### Directions for this task
Your answer should consist of all lines in the listing that hold the word "releaser".

### Data
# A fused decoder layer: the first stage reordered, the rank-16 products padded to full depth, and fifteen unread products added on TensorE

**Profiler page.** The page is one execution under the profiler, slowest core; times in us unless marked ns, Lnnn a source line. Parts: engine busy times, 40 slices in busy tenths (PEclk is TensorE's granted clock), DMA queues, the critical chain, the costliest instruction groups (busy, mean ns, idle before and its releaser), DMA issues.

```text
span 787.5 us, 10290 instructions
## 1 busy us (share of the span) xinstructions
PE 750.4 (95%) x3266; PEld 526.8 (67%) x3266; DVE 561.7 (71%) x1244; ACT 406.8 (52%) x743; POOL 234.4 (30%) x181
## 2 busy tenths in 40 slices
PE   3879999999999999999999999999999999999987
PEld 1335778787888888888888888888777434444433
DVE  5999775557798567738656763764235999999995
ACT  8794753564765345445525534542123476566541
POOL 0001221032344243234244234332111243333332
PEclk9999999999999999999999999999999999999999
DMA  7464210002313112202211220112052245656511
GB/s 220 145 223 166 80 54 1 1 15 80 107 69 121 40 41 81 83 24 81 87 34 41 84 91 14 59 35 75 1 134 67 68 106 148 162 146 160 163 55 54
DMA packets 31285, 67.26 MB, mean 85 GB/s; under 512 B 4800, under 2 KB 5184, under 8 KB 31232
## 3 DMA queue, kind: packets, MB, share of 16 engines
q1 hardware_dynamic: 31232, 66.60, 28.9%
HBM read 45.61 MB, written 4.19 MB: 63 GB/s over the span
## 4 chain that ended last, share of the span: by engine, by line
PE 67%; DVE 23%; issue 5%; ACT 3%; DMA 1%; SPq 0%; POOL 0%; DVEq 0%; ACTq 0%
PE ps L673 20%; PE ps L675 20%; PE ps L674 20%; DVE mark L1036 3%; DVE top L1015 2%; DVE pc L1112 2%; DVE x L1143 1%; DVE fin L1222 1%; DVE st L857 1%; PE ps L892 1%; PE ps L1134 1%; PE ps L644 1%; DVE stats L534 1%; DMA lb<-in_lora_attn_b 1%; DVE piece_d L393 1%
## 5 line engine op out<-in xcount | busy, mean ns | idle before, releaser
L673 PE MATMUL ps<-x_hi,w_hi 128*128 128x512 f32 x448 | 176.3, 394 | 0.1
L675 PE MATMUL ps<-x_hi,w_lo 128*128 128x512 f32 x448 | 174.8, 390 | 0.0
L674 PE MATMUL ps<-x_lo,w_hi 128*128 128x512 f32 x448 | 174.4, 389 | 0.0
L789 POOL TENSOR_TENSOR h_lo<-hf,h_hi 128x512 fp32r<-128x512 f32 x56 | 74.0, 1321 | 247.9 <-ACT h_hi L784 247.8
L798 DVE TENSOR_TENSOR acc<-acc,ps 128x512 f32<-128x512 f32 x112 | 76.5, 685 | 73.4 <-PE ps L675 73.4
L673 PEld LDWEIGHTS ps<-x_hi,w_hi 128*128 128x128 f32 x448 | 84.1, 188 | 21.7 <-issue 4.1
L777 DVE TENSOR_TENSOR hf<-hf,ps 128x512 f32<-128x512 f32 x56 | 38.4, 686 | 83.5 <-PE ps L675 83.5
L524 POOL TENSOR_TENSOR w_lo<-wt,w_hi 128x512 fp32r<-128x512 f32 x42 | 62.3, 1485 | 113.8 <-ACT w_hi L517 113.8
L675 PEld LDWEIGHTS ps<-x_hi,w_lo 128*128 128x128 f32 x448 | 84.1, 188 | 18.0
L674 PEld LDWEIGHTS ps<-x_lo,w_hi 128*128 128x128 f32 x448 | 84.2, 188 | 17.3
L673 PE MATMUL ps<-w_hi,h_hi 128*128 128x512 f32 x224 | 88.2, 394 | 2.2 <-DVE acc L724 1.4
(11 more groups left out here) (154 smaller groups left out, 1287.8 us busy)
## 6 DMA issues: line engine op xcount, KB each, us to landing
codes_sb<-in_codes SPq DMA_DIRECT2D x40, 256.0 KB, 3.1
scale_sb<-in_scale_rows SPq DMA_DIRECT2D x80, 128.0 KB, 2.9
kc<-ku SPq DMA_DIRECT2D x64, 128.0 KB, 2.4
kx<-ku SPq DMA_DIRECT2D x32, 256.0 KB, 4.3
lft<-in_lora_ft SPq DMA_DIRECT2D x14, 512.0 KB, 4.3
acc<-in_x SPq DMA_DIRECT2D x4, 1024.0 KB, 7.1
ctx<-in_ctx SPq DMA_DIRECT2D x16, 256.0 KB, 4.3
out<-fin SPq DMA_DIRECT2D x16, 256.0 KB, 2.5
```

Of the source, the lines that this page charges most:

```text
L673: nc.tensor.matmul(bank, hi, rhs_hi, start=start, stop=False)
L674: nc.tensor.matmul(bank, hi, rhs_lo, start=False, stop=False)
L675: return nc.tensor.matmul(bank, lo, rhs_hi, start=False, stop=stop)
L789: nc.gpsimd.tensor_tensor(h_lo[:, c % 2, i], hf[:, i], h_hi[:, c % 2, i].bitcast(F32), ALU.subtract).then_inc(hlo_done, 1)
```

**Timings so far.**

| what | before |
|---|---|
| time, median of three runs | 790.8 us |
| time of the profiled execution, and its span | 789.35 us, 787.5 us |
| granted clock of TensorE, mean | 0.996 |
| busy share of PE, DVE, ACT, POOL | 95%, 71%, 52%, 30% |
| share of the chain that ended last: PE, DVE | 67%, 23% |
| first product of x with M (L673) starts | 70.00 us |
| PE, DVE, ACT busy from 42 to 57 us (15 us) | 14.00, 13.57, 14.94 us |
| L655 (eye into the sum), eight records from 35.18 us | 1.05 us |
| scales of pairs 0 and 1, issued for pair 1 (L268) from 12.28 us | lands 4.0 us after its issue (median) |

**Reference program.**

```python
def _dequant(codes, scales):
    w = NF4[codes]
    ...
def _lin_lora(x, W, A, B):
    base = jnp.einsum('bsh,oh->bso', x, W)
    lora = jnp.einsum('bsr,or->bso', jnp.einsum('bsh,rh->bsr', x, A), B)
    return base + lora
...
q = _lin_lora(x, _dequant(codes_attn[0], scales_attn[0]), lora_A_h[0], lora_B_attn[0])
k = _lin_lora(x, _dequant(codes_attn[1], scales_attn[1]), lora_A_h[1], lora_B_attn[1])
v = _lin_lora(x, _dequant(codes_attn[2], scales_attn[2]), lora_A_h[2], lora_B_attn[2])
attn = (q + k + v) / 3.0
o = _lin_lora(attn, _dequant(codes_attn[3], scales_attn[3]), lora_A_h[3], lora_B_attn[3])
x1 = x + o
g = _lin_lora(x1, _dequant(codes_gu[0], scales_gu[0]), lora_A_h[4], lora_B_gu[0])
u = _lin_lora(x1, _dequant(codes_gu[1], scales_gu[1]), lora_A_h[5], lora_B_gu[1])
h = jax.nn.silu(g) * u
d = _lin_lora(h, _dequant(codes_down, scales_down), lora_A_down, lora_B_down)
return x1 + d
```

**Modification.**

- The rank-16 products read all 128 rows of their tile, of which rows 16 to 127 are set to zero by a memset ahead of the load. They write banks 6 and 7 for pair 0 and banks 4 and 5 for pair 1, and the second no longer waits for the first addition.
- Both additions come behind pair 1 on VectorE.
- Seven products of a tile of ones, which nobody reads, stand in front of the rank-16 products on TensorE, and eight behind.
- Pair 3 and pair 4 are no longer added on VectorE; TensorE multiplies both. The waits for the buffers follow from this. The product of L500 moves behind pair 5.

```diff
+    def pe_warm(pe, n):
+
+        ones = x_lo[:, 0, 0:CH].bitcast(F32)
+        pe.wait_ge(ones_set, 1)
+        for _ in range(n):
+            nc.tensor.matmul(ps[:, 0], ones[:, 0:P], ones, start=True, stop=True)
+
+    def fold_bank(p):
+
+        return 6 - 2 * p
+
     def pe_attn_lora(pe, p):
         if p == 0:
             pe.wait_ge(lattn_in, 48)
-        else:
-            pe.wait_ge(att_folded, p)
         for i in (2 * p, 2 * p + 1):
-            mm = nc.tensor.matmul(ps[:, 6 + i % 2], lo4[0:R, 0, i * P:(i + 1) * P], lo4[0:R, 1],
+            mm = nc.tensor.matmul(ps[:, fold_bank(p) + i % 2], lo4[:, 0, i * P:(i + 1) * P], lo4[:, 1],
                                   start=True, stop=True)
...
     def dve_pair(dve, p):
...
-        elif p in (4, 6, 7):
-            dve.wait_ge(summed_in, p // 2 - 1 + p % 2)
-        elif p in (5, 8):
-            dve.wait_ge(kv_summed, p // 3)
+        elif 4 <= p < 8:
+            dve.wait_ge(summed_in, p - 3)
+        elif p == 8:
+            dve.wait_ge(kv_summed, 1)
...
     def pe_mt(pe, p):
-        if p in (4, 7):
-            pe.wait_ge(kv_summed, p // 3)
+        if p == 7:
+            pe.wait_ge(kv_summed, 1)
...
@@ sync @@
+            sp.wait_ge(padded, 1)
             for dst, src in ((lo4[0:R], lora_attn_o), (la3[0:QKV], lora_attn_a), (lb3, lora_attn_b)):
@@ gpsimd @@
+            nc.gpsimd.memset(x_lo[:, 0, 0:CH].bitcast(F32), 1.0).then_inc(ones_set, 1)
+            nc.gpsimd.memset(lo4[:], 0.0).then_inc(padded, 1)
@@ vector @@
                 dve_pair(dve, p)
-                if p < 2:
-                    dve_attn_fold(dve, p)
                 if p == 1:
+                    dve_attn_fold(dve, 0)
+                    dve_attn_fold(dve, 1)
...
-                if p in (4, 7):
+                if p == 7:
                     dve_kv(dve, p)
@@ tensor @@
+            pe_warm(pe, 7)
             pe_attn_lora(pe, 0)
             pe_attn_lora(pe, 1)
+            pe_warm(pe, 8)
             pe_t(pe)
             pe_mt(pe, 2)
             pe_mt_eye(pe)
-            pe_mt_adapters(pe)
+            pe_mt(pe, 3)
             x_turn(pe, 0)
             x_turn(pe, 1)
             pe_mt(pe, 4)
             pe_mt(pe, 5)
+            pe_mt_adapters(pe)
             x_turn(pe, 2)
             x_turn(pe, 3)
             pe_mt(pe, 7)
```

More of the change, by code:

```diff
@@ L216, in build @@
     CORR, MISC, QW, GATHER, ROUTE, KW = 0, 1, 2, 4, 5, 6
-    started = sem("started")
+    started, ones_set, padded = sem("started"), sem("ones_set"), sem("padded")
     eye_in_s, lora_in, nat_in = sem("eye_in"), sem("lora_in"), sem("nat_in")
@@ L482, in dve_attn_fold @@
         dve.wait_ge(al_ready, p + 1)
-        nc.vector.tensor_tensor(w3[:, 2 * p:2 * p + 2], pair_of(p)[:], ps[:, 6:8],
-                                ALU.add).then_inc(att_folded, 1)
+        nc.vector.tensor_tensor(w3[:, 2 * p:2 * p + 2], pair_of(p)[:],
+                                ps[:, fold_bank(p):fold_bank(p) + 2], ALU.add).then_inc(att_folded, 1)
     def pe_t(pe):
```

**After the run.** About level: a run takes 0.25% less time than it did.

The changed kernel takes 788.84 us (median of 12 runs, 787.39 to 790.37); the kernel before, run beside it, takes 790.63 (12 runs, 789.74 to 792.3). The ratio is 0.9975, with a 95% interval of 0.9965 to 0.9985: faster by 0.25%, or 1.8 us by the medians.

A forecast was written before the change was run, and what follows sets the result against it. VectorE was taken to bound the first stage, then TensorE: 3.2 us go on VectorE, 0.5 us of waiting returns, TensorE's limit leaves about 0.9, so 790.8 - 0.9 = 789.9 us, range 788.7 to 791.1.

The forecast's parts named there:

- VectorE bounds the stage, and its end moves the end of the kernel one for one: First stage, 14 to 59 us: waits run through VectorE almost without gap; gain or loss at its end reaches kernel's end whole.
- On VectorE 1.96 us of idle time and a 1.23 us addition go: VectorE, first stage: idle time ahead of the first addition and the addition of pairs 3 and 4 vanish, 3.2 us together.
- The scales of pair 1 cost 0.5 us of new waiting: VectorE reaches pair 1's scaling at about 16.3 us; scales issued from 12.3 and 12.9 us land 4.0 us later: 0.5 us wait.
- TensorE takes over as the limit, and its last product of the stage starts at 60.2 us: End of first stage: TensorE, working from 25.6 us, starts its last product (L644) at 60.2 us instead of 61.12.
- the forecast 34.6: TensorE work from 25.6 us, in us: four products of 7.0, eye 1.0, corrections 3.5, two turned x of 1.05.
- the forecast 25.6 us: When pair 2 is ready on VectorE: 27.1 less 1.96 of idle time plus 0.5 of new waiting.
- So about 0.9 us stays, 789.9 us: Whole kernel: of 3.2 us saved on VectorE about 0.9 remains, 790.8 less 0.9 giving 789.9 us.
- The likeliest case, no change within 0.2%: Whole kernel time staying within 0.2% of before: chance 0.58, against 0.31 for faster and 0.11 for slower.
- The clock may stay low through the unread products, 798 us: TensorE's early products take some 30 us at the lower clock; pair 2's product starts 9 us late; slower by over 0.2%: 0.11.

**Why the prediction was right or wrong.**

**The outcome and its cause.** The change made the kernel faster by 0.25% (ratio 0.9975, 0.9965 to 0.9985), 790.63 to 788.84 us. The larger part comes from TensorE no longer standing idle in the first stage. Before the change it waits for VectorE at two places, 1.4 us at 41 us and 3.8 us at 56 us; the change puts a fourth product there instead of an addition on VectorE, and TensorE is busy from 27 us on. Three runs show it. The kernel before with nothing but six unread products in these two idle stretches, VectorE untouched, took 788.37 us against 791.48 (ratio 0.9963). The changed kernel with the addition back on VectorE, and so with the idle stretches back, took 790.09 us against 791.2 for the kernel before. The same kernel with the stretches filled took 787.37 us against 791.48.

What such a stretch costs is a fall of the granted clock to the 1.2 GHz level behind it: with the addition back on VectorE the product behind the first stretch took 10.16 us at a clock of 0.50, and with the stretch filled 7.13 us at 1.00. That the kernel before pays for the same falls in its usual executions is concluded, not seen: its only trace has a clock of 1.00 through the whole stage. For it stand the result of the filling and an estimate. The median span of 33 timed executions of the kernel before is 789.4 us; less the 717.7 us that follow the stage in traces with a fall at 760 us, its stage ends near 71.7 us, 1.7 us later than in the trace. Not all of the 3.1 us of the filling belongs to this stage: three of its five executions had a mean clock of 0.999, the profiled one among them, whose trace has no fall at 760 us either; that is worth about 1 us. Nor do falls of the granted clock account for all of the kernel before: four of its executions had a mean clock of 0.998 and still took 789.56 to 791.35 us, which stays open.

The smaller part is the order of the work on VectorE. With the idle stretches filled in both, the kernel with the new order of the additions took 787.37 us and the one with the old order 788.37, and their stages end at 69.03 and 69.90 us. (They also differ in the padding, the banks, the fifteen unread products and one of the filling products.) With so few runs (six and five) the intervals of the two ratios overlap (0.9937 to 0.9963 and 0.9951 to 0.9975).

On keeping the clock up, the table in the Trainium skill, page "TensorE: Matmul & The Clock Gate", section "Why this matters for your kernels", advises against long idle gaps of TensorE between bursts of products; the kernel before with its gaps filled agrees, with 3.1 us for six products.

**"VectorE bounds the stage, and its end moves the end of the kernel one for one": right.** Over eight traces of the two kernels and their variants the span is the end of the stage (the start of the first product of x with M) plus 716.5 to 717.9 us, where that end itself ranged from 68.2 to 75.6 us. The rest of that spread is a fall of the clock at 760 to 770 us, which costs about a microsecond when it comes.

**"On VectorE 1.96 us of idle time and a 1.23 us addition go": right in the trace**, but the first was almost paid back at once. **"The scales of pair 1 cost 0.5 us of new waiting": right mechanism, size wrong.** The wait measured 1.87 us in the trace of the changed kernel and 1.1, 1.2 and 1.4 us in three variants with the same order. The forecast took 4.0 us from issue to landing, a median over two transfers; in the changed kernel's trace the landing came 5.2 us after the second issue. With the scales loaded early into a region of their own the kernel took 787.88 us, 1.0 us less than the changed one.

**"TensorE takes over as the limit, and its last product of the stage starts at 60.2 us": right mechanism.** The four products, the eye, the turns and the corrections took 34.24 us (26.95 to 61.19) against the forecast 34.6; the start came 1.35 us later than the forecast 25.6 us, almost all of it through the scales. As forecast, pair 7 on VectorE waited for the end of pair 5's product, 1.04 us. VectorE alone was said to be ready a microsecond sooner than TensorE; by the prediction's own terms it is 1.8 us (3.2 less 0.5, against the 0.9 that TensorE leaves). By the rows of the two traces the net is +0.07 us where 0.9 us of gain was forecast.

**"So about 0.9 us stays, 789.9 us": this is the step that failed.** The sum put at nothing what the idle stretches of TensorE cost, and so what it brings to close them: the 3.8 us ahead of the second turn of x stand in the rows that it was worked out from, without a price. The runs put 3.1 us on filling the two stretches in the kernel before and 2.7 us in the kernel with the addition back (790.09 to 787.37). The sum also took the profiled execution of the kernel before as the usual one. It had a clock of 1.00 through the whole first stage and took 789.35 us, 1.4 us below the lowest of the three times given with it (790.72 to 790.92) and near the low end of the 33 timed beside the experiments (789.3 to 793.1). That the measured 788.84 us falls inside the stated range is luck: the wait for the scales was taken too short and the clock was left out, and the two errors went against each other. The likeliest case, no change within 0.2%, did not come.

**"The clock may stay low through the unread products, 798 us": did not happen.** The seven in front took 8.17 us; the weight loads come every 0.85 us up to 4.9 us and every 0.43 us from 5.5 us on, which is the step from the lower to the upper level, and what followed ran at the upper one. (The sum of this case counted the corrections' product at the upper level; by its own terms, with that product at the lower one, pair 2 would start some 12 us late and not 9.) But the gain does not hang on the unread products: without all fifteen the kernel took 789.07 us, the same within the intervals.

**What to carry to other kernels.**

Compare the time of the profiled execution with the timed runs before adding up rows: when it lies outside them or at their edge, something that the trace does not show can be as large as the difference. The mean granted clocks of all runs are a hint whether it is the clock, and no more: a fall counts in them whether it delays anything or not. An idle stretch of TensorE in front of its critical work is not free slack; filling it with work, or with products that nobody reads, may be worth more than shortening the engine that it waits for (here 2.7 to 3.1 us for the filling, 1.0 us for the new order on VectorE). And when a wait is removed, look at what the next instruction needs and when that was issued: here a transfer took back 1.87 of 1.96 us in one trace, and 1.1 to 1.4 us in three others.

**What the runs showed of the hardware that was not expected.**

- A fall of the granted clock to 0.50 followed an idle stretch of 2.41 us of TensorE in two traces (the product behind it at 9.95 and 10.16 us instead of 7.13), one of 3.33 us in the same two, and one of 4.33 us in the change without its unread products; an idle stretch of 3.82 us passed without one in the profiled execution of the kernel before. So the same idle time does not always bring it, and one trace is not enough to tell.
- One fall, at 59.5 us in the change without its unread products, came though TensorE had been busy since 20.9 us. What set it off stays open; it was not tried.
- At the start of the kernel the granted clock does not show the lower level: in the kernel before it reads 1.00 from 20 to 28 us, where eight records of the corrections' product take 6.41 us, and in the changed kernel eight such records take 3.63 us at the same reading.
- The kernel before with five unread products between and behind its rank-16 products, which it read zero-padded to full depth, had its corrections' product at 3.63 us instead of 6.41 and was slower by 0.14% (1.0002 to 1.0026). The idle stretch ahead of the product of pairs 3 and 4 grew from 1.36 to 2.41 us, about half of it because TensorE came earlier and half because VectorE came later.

### Written answer
**Profiler page.** The page is one execution under the profiler, slowest core; times in us unless marked ns, Lnnn a source line. Parts: engine busy times, 40 slices in busy tenths (PEclk is TensorE's granted clock), DMA queues, the critical chain, the costliest instruction groups (busy, mean ns, idle before and its releaser), DMA issues.
## 5 line engine op out<-in xcount | busy, mean ns | idle before, releaser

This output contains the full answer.